There aren’t that many operations available for I.C. patients, unless you are eligible for a permanent solution like a bladder removal, but I have had multiple procedures and smaller operations to try and combat my symptoms;
- Hydrodistension – a procedure in which your bladder is stretched repeatedly and/or for a set period of time. I have had many of these and unfortunately I’ve had more and more complications with the more I have. I have found they provide relief for a good amount of weeks, however it only took a UTI for this to be reversed and my symptoms return
- Urethral dilatation – a procedure in which your urethra is stretched repeatedly and/or for a set period of time. Its used more for patient with flow problems or strictures, but the reason I had it was because a) catheterising me was a big problems and b) because of the recent kidney infections and sepsis I had. It was incredibly sore after – I can’t even described it! – but it provided be me some relief for a short time
Sacral Nerve Stimulation/Sacral Neuromodulation
I’ve dedicated an entire article to this little beauty, which you can read here, as it formed part of the Interstitial Cystitis Awareness Month I was taking part in.
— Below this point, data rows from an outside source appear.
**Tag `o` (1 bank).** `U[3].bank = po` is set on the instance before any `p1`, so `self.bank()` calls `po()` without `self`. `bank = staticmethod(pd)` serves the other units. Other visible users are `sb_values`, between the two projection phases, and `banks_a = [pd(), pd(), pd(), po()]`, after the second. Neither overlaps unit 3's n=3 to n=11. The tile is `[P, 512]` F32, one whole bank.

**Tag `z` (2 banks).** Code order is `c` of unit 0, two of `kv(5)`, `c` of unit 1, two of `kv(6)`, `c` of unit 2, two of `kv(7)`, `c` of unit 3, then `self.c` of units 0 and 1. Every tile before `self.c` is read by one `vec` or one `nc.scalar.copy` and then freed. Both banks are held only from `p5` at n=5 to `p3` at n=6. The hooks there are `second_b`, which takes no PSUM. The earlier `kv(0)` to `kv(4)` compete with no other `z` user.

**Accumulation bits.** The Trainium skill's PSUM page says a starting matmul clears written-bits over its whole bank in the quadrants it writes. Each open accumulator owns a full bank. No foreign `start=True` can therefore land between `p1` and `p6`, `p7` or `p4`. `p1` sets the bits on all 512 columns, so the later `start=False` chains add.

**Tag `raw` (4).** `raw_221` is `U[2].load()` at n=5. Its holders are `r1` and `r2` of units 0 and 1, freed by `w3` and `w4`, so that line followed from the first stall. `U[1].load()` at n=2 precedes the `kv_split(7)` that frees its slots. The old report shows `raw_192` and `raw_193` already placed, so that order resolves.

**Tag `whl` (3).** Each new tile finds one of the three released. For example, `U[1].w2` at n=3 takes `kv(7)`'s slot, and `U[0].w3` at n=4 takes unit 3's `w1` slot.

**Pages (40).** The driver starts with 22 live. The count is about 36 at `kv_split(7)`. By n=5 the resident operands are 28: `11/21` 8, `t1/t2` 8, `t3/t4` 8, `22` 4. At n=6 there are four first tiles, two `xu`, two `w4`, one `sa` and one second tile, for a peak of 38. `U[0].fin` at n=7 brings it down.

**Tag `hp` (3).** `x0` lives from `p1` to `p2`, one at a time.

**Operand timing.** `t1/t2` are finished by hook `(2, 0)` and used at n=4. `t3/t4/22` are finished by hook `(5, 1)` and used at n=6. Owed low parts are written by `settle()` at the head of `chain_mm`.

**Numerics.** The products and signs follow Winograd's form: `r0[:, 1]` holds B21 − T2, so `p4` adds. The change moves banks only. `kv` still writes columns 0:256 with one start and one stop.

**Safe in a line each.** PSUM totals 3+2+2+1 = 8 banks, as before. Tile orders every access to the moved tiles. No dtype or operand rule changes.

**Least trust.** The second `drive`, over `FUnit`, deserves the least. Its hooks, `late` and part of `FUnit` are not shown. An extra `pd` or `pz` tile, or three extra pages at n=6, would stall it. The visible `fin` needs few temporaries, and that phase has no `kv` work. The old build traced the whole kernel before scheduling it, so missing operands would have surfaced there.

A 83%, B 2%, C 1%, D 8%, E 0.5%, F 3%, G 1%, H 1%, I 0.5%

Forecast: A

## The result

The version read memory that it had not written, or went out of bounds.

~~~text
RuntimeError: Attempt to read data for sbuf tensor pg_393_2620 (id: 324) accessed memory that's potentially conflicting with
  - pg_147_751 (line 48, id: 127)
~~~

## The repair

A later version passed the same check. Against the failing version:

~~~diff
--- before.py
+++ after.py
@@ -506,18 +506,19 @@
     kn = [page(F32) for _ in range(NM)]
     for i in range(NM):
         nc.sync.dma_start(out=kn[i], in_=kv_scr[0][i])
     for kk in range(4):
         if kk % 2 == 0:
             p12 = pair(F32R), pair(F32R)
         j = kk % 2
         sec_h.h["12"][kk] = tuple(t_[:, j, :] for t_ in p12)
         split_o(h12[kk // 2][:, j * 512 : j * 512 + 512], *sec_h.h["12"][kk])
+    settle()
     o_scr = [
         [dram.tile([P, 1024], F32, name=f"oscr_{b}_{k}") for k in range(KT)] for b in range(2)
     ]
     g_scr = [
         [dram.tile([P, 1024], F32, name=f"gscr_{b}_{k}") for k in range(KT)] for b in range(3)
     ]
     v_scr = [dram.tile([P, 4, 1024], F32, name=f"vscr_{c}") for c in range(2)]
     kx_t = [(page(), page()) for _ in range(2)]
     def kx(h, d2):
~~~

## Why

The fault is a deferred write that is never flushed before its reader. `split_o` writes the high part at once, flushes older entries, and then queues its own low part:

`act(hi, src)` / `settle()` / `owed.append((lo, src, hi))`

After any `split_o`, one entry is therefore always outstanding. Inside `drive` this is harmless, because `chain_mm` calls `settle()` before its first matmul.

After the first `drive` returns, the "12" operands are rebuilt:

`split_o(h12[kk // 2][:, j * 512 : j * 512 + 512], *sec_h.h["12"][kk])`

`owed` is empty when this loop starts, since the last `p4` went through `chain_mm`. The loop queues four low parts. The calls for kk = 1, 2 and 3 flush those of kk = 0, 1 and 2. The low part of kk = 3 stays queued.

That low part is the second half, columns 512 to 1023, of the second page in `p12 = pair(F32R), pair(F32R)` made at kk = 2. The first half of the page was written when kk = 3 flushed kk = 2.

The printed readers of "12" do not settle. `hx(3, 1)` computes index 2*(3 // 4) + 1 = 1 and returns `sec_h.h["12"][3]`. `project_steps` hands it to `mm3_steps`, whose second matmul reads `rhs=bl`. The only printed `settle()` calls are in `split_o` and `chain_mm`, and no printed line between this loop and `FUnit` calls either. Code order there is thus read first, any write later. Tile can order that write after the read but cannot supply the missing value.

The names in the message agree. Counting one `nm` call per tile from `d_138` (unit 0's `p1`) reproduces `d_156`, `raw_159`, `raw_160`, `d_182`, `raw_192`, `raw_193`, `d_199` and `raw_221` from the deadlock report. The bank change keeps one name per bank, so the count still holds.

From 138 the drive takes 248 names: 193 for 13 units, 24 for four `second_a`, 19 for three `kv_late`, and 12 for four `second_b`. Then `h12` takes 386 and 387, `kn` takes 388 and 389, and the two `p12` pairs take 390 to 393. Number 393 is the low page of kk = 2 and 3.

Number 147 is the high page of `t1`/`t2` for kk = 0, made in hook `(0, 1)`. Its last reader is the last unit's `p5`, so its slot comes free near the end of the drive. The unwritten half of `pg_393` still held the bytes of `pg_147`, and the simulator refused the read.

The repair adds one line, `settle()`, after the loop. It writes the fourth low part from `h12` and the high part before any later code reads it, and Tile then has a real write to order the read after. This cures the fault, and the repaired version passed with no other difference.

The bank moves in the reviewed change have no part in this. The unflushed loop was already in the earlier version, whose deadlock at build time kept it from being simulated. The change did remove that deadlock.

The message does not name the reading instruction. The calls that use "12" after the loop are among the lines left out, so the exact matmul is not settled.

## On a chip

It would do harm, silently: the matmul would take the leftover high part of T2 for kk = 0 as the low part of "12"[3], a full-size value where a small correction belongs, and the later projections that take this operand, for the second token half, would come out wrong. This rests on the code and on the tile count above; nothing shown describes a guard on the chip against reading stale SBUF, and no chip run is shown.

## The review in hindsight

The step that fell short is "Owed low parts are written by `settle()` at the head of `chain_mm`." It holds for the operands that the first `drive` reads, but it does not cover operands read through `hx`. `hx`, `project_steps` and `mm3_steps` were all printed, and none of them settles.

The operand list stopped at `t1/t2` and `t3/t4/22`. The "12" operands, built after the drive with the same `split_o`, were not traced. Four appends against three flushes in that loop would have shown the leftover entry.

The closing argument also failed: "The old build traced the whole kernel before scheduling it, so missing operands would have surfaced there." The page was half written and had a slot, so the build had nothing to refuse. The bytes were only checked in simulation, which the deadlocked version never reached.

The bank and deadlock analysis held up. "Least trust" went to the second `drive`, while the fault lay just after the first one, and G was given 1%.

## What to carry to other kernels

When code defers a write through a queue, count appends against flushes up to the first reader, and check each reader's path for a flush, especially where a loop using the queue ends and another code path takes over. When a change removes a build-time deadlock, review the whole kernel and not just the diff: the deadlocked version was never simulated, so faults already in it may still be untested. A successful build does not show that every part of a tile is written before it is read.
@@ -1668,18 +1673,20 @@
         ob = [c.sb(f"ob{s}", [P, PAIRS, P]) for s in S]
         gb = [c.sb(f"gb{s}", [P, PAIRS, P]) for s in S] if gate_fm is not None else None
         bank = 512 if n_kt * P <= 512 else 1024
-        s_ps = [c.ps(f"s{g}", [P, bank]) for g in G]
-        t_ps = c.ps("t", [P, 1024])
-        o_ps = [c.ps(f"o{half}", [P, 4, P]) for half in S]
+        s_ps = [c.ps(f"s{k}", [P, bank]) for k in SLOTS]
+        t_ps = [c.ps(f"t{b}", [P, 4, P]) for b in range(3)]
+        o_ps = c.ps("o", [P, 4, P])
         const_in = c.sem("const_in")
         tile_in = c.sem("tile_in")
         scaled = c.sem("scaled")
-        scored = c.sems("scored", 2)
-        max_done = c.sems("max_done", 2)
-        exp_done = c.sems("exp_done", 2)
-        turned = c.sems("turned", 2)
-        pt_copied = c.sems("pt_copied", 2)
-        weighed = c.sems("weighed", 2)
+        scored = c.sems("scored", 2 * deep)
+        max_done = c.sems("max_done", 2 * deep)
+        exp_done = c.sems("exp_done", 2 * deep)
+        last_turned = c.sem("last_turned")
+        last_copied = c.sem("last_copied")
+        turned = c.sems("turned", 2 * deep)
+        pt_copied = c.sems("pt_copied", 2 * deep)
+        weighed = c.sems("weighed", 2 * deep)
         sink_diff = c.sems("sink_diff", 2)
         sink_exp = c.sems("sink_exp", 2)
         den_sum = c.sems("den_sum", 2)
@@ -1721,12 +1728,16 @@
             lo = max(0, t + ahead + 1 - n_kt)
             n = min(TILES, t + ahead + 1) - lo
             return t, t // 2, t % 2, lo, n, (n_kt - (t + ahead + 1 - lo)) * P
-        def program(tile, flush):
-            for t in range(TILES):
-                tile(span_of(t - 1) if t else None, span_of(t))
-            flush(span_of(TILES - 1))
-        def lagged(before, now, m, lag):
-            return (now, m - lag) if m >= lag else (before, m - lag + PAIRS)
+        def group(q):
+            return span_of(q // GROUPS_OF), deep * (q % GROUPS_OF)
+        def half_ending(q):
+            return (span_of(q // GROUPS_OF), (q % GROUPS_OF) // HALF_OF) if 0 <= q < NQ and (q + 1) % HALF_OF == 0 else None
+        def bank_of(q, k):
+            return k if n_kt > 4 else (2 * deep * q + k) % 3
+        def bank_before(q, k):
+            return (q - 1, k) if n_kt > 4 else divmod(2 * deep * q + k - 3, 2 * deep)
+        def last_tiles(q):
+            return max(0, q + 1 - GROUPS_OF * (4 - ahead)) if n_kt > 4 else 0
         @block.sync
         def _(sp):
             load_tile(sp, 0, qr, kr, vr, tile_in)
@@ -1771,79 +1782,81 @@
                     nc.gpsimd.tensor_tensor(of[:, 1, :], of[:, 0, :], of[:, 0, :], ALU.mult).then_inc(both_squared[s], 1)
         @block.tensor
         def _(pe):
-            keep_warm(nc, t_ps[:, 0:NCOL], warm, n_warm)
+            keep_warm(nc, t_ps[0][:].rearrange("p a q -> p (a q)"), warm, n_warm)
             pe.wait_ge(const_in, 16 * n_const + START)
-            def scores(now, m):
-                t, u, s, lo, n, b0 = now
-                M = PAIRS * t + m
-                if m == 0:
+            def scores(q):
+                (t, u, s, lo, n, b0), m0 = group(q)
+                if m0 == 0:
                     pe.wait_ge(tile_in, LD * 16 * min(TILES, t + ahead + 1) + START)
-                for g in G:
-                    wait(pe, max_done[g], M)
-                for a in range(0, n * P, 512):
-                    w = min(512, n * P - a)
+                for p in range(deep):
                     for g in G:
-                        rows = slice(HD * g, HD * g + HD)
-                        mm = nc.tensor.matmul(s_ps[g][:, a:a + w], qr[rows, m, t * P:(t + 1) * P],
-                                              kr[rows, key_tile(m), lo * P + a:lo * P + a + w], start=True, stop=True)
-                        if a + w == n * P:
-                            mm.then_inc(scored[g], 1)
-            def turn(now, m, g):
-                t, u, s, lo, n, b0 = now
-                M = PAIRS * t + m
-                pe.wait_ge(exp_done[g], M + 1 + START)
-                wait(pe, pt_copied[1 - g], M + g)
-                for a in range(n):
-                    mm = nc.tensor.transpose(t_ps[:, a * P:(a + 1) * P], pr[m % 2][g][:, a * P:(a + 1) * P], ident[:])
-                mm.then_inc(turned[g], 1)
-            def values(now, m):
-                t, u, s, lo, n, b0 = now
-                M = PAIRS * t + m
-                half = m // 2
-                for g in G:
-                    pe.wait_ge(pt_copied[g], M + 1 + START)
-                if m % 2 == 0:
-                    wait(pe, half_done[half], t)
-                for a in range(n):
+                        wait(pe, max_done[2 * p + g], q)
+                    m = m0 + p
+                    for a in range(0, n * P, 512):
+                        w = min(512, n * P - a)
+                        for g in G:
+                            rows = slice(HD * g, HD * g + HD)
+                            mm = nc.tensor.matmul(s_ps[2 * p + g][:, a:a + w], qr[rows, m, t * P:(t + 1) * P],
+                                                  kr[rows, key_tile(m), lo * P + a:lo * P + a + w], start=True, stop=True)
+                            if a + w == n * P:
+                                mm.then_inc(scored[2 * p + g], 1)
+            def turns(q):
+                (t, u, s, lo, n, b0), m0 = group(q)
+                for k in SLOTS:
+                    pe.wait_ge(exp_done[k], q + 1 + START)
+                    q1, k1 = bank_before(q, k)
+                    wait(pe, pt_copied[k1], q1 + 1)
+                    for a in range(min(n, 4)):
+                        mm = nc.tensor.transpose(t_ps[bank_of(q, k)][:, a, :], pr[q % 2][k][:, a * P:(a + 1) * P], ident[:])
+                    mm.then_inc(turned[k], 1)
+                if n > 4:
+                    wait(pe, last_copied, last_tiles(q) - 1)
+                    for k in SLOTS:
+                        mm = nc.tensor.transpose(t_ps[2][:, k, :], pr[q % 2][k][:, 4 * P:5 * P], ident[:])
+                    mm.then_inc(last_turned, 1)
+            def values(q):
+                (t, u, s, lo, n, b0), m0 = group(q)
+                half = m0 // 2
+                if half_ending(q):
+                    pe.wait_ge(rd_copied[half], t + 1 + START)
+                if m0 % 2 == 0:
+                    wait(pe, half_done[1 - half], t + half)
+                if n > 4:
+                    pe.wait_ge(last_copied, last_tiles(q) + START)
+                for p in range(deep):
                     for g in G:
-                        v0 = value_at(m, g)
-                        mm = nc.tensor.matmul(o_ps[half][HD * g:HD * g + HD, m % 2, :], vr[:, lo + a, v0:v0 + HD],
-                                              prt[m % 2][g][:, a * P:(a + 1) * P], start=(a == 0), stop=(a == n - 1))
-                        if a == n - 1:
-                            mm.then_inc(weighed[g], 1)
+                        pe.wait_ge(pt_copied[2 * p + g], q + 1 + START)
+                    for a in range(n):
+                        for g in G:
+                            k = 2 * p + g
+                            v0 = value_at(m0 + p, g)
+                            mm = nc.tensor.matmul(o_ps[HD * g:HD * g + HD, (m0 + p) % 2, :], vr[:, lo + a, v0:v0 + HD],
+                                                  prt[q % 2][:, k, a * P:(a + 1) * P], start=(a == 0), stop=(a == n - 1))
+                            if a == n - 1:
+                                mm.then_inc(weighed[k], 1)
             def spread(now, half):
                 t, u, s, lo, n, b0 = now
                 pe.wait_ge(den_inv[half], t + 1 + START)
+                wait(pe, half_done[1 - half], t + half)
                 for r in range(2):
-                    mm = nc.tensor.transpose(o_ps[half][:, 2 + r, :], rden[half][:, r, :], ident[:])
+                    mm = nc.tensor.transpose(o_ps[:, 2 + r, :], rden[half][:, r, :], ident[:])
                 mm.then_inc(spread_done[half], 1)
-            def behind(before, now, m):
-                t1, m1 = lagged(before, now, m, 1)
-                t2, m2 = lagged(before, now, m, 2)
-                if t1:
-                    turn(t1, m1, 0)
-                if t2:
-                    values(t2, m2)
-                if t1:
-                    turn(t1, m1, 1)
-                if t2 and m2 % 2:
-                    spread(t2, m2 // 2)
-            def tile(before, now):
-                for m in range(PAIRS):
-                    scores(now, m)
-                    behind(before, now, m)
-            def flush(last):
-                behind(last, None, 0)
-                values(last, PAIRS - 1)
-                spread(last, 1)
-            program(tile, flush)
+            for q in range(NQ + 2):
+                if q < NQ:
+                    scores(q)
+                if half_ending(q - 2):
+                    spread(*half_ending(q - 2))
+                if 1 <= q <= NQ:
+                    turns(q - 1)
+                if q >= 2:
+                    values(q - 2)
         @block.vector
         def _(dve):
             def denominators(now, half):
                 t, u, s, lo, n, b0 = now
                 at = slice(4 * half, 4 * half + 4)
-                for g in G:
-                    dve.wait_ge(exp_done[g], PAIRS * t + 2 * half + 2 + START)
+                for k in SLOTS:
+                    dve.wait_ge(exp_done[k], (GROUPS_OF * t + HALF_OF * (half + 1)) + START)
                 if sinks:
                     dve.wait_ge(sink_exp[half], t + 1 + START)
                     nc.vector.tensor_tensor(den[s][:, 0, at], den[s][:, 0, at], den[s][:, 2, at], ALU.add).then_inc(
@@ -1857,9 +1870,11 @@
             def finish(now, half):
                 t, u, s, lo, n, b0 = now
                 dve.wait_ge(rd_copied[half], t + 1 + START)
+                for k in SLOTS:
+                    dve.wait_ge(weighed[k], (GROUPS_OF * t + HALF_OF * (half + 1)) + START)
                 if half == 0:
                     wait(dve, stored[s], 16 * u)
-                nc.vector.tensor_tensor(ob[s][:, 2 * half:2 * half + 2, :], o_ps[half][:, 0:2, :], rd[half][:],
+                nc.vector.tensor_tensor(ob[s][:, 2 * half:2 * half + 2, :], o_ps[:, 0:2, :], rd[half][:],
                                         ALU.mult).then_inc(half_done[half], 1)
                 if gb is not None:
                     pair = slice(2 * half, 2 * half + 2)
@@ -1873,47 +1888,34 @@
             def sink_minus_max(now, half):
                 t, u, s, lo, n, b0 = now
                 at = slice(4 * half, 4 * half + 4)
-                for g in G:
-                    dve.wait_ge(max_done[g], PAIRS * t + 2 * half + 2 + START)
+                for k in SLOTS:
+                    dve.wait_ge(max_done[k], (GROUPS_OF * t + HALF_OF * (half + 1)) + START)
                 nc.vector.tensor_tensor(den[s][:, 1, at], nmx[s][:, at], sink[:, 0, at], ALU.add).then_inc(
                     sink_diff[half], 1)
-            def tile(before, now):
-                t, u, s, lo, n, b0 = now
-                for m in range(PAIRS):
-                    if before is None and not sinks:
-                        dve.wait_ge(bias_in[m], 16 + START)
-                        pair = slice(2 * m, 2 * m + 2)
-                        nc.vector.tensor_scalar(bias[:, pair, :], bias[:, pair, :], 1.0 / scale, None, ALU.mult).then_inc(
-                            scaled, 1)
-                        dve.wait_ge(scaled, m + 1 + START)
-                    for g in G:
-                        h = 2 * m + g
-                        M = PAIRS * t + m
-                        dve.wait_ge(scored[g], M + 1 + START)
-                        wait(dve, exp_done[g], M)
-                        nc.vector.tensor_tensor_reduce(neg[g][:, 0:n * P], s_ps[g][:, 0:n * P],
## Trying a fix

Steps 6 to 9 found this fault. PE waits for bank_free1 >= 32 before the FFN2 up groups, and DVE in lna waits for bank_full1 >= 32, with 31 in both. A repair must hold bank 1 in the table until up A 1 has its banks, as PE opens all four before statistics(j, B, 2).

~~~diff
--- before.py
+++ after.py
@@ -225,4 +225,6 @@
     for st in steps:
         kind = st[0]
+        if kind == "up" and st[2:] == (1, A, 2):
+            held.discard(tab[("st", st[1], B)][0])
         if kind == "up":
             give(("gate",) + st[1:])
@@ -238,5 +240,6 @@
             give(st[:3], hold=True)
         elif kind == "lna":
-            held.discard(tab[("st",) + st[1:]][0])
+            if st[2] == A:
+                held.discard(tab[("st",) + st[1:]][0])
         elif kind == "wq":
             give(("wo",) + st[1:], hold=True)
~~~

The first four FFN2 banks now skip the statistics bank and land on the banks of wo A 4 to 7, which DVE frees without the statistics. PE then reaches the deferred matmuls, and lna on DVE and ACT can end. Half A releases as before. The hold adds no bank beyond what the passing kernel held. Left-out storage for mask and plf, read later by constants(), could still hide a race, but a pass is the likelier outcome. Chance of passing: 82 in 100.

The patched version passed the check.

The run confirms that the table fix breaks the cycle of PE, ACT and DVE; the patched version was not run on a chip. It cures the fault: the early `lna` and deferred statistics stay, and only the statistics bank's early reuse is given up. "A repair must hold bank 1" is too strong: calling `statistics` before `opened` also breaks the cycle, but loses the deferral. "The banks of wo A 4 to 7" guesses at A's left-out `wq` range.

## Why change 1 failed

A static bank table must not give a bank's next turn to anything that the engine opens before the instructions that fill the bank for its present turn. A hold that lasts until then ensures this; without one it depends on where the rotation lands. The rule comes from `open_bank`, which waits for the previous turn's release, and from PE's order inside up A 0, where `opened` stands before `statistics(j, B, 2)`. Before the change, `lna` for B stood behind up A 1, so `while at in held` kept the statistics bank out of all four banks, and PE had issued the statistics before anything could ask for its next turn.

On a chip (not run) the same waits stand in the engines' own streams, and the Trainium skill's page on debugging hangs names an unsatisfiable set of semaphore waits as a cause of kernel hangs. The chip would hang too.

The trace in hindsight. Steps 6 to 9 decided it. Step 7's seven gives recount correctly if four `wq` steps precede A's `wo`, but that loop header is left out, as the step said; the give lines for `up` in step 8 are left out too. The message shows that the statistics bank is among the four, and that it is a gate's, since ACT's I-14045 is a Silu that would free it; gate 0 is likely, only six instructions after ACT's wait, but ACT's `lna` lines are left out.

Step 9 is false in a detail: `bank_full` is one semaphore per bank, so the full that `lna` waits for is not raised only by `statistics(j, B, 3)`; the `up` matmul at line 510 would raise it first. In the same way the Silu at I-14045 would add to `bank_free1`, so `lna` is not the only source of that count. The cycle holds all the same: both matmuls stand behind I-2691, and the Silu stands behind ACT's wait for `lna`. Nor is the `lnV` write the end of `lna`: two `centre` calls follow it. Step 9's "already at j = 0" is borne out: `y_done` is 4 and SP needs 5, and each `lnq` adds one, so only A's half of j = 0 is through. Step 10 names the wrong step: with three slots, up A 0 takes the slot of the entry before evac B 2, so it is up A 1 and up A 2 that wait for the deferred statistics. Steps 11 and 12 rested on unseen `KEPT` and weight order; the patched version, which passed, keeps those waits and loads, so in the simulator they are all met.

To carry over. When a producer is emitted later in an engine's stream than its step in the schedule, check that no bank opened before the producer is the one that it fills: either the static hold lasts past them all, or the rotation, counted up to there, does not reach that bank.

This is a small device that is inserted into your spine, directly where the bladder nerves (sacral nerves) are sitting. The devices uses electrical pules to stimulate these nerves in order to help them work better or take over the role completely.
It is an extremely expensive device and is only offered at a handful of hospitals in the UK, and therefore only done by very specialist specialists who have undergone a lot of training. It is something that is only offered to patients after they have tried all sorts of other treatments, and is deemed as a last resort.
I don’t want to repeat myself from my article, but in a nutshell you have the device fitted in two stages – the trial phase (which determines whether it is the right thing for you – this is because it is normally offered to patients with overactive bladders) and the permanent phase. The only problem with it is that when you have the trial phase, you are really restricted in your activities (such as bending down, lifting etc) because the wire is externally fitted, and even though the permanent device is internal, it still applies during recovery whilst things are settling.
This was the number one thing that changed my bladder symptoms – my urine frequency and bladder pain dramatically increased, so much so that my consultant was almost astonished. I am waiting to have the permanent device fitted (I have already been offered two dates – unfortunately one fell a couple of days after my last gynaecology surgery and the other when my cyst ruptured and I was being treated for that).
The one thing that you hopefully will take away from this article is that whilst there are not a lot of treatments that are specific for I.C., there are a number of options and each one will work differently depending on the patient. Not all hospitals offer the above treatments, so make sure you do your research and don’t be afraid to ask about anything that hasn’t been offered to you.